On October 26, 2010, a third party action was filed in the Soup Kitchen bankruptcy case by the defendants against the Company, certain principals of the Company and other third parties. The action seeks, among other things, to invalidate the Company’s purchase of assets from Soup Kitchen. The Company is defending this action believing it to be without merit, especially in the light of the facts that (1) an independent appraisal was performed prior to the asset transfer, (2) an additional independent appraisal was performed by a third party in May of 2012, which showed Soup Kitchen had no value, (3) the Company paid $100,000 in cash and guaranteed secured debt in the amount of approximately $3,670,000; and (4) shareholder approval was obtained. Mediation in this case is still ongoing.

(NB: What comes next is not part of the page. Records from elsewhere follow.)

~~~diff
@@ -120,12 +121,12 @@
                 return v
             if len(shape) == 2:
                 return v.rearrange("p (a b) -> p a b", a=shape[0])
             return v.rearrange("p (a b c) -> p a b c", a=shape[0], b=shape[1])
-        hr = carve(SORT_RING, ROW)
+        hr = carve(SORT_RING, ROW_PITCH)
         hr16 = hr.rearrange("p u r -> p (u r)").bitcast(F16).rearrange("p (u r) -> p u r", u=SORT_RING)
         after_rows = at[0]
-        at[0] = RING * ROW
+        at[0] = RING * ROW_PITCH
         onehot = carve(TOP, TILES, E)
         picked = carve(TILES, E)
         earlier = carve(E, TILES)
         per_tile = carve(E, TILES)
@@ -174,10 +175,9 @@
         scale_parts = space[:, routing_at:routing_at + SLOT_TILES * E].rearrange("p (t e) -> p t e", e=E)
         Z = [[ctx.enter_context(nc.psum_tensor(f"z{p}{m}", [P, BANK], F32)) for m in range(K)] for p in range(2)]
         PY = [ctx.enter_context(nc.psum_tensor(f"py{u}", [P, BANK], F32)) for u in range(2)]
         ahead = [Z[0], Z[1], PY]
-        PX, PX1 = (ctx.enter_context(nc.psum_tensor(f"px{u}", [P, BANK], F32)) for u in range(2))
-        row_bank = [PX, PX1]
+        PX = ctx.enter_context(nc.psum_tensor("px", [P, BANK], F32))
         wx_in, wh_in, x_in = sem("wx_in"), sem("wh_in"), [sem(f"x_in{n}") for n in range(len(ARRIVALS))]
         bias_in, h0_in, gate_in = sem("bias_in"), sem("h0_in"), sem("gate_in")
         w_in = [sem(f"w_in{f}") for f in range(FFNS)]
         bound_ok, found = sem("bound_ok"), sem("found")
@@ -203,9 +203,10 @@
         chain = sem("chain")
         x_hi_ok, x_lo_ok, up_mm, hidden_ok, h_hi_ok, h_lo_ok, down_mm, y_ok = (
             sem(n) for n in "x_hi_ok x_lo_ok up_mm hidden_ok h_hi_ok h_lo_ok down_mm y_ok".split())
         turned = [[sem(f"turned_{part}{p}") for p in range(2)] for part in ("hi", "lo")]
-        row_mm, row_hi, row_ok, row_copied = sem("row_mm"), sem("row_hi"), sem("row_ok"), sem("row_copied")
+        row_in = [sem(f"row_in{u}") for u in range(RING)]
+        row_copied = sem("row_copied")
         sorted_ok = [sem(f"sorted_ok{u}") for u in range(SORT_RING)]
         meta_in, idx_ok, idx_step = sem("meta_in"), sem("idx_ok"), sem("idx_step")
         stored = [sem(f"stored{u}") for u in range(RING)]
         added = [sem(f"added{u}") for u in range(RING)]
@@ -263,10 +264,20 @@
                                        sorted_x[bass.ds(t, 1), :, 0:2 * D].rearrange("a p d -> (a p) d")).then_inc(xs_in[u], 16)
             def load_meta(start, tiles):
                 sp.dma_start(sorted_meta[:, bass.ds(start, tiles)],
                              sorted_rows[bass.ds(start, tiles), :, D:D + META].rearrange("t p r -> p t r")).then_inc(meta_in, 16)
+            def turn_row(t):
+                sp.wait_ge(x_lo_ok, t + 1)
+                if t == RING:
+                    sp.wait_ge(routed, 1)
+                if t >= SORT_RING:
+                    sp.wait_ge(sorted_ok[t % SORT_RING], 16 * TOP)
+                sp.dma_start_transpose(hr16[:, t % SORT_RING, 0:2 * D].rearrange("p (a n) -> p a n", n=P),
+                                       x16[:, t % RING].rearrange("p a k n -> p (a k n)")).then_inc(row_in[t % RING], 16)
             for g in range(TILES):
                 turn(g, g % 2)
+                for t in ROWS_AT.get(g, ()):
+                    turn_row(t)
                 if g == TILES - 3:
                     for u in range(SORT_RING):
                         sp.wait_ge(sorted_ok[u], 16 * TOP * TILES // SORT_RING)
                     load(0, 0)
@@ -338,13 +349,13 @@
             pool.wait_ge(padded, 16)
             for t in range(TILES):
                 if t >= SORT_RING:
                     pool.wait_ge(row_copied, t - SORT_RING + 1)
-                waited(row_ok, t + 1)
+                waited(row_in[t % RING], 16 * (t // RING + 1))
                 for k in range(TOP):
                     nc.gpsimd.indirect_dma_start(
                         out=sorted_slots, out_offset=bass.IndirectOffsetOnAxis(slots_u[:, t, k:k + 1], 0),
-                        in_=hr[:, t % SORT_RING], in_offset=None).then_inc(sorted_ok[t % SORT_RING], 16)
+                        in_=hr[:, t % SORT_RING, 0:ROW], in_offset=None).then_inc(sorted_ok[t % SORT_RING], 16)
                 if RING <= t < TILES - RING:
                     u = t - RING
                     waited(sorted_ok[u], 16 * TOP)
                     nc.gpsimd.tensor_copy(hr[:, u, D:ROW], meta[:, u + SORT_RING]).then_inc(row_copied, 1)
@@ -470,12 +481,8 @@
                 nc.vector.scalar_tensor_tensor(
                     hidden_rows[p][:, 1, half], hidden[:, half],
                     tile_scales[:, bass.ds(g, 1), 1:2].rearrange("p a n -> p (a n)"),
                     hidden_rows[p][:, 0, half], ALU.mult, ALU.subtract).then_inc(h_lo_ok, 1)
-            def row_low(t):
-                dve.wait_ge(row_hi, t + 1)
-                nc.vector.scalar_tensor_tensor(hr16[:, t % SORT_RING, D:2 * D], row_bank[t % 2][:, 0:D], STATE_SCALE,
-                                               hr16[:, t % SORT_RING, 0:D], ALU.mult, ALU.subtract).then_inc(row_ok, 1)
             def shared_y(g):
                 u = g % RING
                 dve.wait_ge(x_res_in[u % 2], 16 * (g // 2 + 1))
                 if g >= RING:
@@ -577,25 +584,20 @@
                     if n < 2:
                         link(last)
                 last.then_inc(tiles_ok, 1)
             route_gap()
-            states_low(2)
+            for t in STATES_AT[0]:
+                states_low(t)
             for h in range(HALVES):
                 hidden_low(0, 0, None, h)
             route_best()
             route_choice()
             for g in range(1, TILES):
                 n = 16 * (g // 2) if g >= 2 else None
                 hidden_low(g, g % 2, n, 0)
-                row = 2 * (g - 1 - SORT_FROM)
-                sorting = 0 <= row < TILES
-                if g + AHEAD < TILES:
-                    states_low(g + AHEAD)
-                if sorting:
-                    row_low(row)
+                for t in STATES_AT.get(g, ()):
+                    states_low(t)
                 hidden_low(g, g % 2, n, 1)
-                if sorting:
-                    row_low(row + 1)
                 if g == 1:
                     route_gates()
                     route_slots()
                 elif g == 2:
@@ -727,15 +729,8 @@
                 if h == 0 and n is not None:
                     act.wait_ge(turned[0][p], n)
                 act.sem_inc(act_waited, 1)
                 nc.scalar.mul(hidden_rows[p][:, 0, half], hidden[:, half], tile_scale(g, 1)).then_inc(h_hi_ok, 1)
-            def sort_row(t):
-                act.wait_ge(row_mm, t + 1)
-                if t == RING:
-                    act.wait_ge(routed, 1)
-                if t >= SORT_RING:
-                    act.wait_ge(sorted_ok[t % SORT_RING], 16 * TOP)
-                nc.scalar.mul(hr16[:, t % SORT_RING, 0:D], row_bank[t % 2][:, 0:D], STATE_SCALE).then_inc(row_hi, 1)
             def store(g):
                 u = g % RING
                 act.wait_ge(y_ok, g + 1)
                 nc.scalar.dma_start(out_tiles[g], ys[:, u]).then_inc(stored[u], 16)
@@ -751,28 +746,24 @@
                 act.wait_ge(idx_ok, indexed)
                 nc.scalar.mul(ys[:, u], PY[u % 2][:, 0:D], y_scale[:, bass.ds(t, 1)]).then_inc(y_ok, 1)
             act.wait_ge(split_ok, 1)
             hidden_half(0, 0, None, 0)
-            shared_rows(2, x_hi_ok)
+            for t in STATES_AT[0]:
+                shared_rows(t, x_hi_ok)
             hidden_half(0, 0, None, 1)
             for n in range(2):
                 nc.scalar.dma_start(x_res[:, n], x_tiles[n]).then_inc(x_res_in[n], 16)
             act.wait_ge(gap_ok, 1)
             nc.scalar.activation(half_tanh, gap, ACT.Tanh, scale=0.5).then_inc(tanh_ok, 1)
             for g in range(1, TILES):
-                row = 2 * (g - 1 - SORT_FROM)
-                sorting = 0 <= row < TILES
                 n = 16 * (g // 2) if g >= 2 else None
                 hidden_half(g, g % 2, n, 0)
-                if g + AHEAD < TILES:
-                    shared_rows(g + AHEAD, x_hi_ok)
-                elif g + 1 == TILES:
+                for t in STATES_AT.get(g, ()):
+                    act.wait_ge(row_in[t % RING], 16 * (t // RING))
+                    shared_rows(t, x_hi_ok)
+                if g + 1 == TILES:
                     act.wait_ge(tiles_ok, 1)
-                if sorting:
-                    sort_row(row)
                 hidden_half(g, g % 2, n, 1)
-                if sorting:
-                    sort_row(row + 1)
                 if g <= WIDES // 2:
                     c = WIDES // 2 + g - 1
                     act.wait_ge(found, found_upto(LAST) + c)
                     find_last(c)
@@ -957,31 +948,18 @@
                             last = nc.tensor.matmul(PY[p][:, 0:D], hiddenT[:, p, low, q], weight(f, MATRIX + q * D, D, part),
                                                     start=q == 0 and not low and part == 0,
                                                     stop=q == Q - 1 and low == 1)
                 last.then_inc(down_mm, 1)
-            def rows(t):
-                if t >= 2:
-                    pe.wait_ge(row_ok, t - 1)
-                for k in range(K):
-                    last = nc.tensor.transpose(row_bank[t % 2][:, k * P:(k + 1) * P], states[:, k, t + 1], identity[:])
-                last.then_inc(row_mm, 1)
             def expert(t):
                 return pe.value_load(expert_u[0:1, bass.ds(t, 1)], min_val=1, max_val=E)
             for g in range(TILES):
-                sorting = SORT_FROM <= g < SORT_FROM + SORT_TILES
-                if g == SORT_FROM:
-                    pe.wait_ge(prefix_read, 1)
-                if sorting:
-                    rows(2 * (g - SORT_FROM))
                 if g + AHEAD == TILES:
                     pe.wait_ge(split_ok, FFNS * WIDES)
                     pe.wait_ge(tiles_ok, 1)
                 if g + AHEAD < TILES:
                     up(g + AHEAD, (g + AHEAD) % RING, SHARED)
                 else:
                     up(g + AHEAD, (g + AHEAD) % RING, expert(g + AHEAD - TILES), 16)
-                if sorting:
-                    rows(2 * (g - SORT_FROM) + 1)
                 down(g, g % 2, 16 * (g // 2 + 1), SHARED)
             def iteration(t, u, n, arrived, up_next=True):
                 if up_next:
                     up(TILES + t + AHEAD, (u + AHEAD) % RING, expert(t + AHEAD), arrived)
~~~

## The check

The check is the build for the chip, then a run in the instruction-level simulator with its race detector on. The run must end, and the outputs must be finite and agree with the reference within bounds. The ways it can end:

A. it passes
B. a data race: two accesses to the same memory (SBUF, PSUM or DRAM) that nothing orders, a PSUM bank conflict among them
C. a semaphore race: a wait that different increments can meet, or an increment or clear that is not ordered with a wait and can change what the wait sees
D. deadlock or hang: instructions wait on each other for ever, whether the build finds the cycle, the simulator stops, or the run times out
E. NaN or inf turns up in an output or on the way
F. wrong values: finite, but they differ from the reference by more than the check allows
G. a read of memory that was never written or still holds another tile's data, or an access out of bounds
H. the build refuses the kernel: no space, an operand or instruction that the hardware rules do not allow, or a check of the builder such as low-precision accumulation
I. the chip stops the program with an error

Soupman, Inc. is one of several defendants in a lawsuit filed by Gourmet Sales and Marketing, LLC (“GSM”) in July 2011. GSM claims that it is owed $37,500 in sales commissions based upon an August 2009 sales and marketing agreement. Aside from the claim for an accounting, compensatory damages and/or punitive damages are demanded with respect to the other claims. The Company served its answer to the complaint in October 2011, in which they denied the allegations of the complaint with respect to the claims of liability and asserted numerous defenses and affirmative defenses. The matter is now in the discovery phase of litigation. In Company counsel’s opinion, the complaint lacks merit as the agreement that forms the basis of GSM’s claims may be invalid and unenforceable, GSM is not owed any money, and the Company believes that punitive damages are without basis.
Soupman, Inc. and Subsidiaries and Soup Kitchen International, Inc.
Notes to the Consolidated Financial Statements
February 28, 2013
(unaudited)
No assurance can be given as to the ultimate outcome of these actions or its effect on the Company. If the Company is not successful in its defense of these actions it could have a material adverse effect on its business, as well as current and expected future operations.
Note 6 Going Concern
As reflected in the accompanying financial statements, the Company had a net loss of approximately $2.5 million and net cash used in operations of approximately $0.6 million for the six months ended February 28, 2013, and a working capital deficit of approximately $9.4 million and a stockholders’ deficit of approximately $9.2 million at February 28, 2013. These factors raise substantial doubt about the Company’s ability to continue as a going concern.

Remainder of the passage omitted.